Politics

Brain drain or brain exchange?


The Productivity Commission recently completed its inquiry into long-term immigration settings. As part of its research, the commission looked at New Zealand’s history with immigration and at policy settings immediately before the pandemic, examining the specific contribution made by migrants to firm productivity.

Brain drain or brain exchange?

The loss of large numbers of skilled Kiwis heading overseas has hit the headlines with the so called ‘brain drain’ phenomenon. However, for workers coming to New Zealand the immigration system pre-Covid (particularly the skilled migrant category for permanent residency and the essential skills visa for temporary workers) selected mostly on skill.

Immigrants were much more likely to be tertiary educated than New Zealand-born residents and outnumbered tertiary-educated emigrants. This prompted a 2019 OECD paper to more accurately label the flow of skills across the New Zealand border as a ‘brain exchange’.

Chronic labour shortages in many industries have also been a source of concern in the decade pre-Covid. Worker shortages were felt across the economy from the dairy industry, to IT, hospitality and aged care.

New Zealand is small, so training all the types of skills needed in a modern dynamic economy is challenging. But immigration can help address labour shortages by bringing people with skills, helping to remove bottlenecks to firm growth and productivity.

This is part of the reason behind a substantial rise in temporary, relative to permanent, immigrants. This trend (see Figure 1) also reflects several policy choices around working holiday schemes; greater work rights for internal students; and expanded recognised seasonal employer visa caps.
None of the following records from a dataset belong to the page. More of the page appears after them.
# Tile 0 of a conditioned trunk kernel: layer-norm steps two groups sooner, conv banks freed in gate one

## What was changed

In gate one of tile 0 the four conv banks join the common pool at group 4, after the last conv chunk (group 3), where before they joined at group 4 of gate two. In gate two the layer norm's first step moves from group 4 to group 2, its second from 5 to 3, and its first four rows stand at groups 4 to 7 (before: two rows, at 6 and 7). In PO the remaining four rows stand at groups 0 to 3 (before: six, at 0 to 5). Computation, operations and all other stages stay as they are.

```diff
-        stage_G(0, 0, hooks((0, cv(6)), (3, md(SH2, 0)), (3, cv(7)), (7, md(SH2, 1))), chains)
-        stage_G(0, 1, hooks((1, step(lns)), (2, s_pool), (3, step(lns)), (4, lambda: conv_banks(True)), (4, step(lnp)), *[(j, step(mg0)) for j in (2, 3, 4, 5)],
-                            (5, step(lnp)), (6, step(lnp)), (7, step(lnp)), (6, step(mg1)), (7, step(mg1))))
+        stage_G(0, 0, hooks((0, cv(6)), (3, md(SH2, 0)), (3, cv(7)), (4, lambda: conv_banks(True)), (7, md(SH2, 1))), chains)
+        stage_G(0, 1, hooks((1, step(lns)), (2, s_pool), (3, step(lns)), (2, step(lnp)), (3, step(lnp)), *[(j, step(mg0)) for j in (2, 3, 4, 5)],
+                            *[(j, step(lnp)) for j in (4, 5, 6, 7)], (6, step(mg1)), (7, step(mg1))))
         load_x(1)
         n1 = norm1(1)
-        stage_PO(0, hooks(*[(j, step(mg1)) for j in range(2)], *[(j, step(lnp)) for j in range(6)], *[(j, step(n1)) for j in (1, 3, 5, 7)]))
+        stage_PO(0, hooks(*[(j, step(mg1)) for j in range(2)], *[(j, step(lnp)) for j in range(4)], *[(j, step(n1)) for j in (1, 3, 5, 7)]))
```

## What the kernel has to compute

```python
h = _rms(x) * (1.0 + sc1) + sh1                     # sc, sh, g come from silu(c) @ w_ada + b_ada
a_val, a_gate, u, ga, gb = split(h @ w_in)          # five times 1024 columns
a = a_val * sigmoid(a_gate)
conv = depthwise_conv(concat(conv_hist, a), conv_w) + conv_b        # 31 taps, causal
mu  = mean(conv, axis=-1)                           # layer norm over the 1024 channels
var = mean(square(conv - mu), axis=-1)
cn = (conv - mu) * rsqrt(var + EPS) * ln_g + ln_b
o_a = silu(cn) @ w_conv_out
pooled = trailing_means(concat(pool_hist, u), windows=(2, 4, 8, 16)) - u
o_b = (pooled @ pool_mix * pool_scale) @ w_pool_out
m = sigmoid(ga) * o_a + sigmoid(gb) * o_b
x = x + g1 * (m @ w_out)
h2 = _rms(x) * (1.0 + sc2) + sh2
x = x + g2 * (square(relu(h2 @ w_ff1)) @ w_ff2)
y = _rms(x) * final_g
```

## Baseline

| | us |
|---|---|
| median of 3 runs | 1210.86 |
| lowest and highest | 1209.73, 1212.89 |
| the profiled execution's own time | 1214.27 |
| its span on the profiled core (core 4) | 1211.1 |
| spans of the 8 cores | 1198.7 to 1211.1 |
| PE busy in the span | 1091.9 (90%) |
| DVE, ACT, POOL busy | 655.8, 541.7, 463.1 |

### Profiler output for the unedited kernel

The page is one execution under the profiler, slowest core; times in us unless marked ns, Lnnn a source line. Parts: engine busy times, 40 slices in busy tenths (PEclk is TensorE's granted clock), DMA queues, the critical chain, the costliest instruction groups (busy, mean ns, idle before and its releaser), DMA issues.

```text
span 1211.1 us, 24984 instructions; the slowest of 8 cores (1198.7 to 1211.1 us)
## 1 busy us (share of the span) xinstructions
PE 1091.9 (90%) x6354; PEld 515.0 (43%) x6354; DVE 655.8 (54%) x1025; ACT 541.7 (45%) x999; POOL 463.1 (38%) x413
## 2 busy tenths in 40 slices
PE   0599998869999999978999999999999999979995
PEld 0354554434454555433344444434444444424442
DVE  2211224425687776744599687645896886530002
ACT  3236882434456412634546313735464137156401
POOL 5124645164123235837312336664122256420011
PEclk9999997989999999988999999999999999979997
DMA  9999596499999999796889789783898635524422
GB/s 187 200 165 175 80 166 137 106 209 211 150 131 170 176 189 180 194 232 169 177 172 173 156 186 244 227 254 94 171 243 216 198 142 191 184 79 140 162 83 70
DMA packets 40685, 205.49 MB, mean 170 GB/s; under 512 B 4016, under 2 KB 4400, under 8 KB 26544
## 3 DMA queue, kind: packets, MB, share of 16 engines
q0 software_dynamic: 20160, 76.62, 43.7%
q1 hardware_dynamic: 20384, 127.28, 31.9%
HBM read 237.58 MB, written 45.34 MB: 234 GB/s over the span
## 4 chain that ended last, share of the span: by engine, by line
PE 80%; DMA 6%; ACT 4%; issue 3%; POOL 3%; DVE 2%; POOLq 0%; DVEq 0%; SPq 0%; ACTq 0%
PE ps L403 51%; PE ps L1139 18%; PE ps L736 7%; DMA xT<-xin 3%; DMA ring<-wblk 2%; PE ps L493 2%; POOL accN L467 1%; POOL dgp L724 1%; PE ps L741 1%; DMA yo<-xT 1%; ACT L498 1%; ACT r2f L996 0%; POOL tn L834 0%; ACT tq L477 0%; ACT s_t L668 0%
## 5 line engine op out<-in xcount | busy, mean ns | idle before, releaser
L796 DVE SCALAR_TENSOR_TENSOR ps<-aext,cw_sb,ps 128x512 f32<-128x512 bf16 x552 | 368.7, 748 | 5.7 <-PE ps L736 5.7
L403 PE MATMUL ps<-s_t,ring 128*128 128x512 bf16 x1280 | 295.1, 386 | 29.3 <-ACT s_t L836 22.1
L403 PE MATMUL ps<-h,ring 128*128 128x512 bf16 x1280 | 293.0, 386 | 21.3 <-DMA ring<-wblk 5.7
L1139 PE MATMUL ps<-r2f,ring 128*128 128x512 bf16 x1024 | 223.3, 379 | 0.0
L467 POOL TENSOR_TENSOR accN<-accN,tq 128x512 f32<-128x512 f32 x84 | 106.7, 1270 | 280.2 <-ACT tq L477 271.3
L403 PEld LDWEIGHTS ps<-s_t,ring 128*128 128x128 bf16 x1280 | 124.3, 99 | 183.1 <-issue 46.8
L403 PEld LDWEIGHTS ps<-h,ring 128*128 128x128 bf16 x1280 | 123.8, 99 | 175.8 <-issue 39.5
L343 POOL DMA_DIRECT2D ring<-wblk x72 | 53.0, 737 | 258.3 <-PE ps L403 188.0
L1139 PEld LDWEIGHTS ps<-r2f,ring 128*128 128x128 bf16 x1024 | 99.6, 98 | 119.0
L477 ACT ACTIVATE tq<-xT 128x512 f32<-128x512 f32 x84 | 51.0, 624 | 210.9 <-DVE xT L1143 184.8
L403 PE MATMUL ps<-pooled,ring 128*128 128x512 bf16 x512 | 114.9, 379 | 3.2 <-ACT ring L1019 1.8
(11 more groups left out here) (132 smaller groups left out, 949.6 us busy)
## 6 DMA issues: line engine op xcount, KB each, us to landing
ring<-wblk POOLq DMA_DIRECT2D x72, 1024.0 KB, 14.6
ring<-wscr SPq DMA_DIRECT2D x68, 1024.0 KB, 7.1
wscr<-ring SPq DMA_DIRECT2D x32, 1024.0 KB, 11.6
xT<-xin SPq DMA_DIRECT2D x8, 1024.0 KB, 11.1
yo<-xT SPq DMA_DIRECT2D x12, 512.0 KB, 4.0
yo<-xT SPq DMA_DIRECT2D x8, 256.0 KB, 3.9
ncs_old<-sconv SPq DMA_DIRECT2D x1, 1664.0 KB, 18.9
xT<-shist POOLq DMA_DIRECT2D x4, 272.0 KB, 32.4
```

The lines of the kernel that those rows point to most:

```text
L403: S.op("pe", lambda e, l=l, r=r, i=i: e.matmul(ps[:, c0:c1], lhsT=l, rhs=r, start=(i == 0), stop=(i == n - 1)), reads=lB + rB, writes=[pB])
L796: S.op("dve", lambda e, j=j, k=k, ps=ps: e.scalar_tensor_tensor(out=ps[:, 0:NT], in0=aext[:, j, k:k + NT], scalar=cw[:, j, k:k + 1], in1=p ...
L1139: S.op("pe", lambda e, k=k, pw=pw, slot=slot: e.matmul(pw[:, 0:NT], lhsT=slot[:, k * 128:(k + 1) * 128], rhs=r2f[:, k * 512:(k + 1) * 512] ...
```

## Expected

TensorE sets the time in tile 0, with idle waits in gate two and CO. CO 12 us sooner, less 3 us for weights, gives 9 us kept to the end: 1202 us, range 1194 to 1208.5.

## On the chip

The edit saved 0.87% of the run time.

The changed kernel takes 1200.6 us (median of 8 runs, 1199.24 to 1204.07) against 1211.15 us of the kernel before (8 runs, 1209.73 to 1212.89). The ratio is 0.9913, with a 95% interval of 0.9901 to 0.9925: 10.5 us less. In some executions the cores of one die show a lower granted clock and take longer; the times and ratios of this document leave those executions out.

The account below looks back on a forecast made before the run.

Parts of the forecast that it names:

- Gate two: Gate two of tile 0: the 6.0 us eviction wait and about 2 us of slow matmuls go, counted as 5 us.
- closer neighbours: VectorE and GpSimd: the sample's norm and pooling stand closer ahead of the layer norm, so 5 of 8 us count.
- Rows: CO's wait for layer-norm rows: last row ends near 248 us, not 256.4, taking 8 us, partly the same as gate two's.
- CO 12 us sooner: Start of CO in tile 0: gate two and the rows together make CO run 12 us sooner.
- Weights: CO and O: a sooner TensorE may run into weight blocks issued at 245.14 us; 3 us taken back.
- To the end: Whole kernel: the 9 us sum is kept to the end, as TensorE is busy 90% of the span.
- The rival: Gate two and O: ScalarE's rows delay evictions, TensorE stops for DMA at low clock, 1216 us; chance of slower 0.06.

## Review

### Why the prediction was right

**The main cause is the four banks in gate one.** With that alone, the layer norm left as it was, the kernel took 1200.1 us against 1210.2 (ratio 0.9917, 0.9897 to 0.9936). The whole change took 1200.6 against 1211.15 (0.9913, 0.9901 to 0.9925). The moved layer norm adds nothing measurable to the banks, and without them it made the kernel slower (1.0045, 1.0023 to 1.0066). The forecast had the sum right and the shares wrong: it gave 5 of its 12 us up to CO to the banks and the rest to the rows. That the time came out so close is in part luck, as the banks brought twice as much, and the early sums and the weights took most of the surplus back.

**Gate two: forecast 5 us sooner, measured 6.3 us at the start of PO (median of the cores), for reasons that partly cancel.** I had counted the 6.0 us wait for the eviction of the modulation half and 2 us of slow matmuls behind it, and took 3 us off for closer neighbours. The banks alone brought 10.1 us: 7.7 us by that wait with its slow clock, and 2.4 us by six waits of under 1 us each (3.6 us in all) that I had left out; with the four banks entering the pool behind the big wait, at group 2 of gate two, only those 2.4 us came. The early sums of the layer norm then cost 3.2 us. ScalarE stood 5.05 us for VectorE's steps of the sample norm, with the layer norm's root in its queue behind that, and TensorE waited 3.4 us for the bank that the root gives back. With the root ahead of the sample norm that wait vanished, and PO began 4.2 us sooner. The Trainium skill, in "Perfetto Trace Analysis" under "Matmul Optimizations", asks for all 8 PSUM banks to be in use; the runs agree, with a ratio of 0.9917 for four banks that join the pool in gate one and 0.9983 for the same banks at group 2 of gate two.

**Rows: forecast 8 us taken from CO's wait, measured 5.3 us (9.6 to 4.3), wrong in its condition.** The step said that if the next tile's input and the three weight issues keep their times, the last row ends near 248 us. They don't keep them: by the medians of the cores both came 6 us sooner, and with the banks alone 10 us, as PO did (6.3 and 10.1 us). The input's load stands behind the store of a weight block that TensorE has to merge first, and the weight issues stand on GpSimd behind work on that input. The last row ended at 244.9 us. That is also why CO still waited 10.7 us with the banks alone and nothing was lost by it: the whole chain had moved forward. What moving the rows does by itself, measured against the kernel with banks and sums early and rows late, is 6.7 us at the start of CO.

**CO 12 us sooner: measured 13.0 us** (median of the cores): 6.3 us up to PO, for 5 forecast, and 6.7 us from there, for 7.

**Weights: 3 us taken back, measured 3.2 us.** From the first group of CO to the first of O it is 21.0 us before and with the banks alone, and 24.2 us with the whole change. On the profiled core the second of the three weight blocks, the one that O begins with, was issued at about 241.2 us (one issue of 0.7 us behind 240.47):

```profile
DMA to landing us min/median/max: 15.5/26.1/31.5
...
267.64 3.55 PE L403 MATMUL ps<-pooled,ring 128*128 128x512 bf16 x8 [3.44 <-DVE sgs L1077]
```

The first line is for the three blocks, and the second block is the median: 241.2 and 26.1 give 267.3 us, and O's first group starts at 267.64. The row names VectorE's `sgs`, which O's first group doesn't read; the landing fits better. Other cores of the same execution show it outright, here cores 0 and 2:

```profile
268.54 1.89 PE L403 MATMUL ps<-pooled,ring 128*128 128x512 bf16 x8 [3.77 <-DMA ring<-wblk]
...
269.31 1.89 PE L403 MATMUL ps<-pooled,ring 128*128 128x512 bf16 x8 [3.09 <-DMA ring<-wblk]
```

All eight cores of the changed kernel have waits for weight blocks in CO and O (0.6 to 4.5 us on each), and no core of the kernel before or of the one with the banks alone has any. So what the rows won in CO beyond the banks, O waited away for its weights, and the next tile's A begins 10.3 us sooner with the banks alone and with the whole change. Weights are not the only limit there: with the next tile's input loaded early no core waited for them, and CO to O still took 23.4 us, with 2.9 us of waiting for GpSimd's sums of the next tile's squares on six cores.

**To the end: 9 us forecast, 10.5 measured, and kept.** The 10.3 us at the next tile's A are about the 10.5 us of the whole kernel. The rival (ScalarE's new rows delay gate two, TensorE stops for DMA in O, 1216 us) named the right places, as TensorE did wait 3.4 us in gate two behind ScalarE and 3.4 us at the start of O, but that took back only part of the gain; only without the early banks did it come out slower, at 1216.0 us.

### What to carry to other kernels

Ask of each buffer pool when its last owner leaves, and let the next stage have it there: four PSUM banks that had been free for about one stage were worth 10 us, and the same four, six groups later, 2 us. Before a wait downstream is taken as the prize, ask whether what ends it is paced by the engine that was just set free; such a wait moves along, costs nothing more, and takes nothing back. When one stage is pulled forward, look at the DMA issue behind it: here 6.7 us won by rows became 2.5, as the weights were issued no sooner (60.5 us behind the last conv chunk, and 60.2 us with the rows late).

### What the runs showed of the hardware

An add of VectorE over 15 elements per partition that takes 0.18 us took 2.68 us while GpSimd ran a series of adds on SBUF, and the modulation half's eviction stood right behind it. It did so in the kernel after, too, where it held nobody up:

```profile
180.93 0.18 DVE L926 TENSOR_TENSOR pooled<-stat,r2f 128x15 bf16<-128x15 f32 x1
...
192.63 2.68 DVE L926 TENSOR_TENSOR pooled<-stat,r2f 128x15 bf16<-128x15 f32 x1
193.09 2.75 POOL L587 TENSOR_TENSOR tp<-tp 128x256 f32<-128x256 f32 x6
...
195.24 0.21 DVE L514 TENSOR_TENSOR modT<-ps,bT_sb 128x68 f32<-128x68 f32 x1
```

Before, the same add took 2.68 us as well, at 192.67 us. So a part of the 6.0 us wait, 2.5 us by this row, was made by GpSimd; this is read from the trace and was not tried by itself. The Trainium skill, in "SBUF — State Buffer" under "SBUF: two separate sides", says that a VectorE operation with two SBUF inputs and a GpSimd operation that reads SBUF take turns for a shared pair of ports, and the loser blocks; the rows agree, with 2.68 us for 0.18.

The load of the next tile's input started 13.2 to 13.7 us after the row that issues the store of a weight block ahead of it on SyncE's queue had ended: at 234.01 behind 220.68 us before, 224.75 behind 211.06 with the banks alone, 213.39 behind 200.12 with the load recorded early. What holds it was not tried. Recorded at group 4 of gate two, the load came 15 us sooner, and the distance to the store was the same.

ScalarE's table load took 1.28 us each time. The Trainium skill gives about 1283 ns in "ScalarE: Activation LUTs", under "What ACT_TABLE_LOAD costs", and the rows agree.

Access to global skill channels crucial to productivity

The contribution of immigration to productivity relies on effective selection – by individual firms for work visas and by the government for residency. However, it’s not just the skills ‘on paper’ that contribute to productivity.

From their experiences overseas, migrants bring new ideas, processes, goods and services. They also bring international linkages – contacts and knowledge of overseas markets that help New Zealand firms successfully expand overseas. Migrants can bring their own sources of capital, investing directly or encouraging local firms to invest in machinery and technology.

New Zealand research shows migrant skills channels are not simply theoretical. Firms with more highly skilled recent migrants are more likely to report introducing new marketing methods and new goods and services.

Studies also find an association between firms employing high-skilled migrants and exporting, particularly to their home country. The knowledge migrants bring with them – of their home market, or of ways of working – increase New Zealand’s human capital.

Skilled migrants contribute positively

The Productivity Commission found that high-skilled migrants make a greater contribution to firm performance than medium-skilled local workers. In particular, skilled migrants on residence and temporary visas who have lived in New Zealand for over five years contribute as much productivity as high-skilled New Zealanders.

Most importantly, skilled migration complements production in many ways. The commission found evidence that high-skilled NZ-born workers make a stronger contribution to output when they work in firms with more migrants. This is likely due to a mix of skill differences. Spill-overs from this sort of migrant employment include more opportunities for investment and more jobs.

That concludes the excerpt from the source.